In reality, these repayment holidays are simply kicking debt down the road to be paid later.

That might be acceptable if you are struggling to survive right now, but just remember it’ll all catch up with you eventually, hopefully when your finances are more secure.

Should I access my super early?

As part of its COVID response, the Government is allowing people to take out a maximum of $20,000 from their super accounts.

Once again, everyone’s situation is different. If this money from your super is the only way you can pay the mortgage or the rent and put food on the table, then it’s a no-brainer and you have to do it.

What you don’t want to do is fritter away your hard earned super on dinners, clothes or personal grooming, even if it feels good and lifts your spirits right now.

Remember that in taking out your super early you are looking after the present and sacrificing a little bit of your future.

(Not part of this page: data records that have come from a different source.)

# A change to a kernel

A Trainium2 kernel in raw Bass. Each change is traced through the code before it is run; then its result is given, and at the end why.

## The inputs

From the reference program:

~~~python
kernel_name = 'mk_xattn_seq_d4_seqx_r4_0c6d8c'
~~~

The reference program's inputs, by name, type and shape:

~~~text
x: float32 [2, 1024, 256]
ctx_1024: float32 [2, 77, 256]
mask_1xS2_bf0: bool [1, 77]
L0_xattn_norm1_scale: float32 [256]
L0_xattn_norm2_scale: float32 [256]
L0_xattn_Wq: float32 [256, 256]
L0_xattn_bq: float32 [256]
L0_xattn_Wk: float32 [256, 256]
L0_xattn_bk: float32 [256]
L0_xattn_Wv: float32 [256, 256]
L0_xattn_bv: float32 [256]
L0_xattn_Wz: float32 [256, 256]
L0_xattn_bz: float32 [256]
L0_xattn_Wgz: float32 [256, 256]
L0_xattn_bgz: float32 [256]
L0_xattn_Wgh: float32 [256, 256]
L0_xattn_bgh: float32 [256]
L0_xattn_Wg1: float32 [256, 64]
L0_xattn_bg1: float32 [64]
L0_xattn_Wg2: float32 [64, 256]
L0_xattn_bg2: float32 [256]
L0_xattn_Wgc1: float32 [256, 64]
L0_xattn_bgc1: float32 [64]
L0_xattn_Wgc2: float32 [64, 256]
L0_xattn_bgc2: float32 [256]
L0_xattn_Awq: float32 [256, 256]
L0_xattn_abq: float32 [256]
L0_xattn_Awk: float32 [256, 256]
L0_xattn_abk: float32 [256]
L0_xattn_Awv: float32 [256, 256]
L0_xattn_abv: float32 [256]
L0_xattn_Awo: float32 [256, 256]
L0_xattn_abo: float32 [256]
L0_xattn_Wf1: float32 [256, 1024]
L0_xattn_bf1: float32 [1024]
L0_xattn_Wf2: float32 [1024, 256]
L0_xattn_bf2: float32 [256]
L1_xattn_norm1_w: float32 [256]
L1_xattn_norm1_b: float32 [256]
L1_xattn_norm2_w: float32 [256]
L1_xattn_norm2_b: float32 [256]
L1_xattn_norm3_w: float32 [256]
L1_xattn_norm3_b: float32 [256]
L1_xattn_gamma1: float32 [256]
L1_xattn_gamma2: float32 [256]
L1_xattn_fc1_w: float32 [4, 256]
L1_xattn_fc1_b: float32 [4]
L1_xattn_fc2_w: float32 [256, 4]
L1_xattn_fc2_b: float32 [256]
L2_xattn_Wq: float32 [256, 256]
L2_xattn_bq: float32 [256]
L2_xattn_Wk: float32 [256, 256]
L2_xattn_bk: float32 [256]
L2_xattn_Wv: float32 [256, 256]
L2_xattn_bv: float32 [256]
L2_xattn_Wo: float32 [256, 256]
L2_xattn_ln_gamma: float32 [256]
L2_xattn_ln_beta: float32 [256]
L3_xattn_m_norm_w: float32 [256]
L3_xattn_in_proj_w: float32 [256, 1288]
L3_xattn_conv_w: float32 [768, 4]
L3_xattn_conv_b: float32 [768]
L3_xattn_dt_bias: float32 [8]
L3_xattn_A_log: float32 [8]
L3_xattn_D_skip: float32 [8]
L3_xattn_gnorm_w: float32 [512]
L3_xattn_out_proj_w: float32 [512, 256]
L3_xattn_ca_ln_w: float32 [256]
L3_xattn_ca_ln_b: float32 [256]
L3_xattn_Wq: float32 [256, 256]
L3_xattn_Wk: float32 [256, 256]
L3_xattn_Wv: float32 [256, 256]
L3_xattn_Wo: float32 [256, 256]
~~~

That means that you should really have a plan on how to make up your super balance in the near future so you don’t miss out on the compounding interest which can deliver you a decent balance on retirement.

Should put retirement on hold?

In the first days of the pandemic in March, sharemarkets around the world slumped and along with them the super balances of most ordinary Australians.

This led to a panic where many people rushed for the exits and sold out of equities and put their money in cash, expecting another event like Black Monday in 1987 or the Global Financial Crisis.

The reality is, however, that since then markets have rebounded strongly, with key US market indices setting a series of new records.

In many cases, super balances have corrected themselves and now back on track.

Residential housing prices, another key source of wealth to average Australians, have held up, even though there are always dire predictions of a crash just around the corner.

That doesn’t answer the question on retirement plans, however. It is impossible to deliver an answer for everyone, but at this point most people’s retirement trajectories should still be on track.

What happens in 2021, when Government assistance ends and if the pandemic continues, is the unknown risk and this is why the answer to the retirement question lies in the answer to many of the questions posed above.

If you can insulate yourself well enough against recession, and keep your super balance healthy, then that retirement you planned should still be attainable.

What happens if I lose my job?

Over 2 million people are relying on additional income support from the Federal Government and this is masking the true unemployment level which, although it is officially at 7.5 percent, is actually much higher.

If you do lose your job, get on the front foot and understand your entitlements.

If your employer is not prepared to apply for the JobKeeper payment, which will keep you on the books, then make sure you get your full redundancy entitlements and contact Centrelink immediately about the JobSeeker allowance.

Once you get some clarity on your situation then you can start budgeting, and can implement some of the other strategies around saving money for survival.

Look forward to the future and think about whether you are likely to get the same kind of work in the future, or if you need a career switch and need to re-skill or up-skill.

There is also evidence that the number of start-up businesses is increasing during COVID, as many people re-invent themselves as entrepreneurs to survive in a very different future labour market.

If you’ve always wanted to create that brilliant business idea, now might be the right time to revisit it, but if you do that keep your costs low and go for the minimal viable product rather than spend too much of your own valuable capital.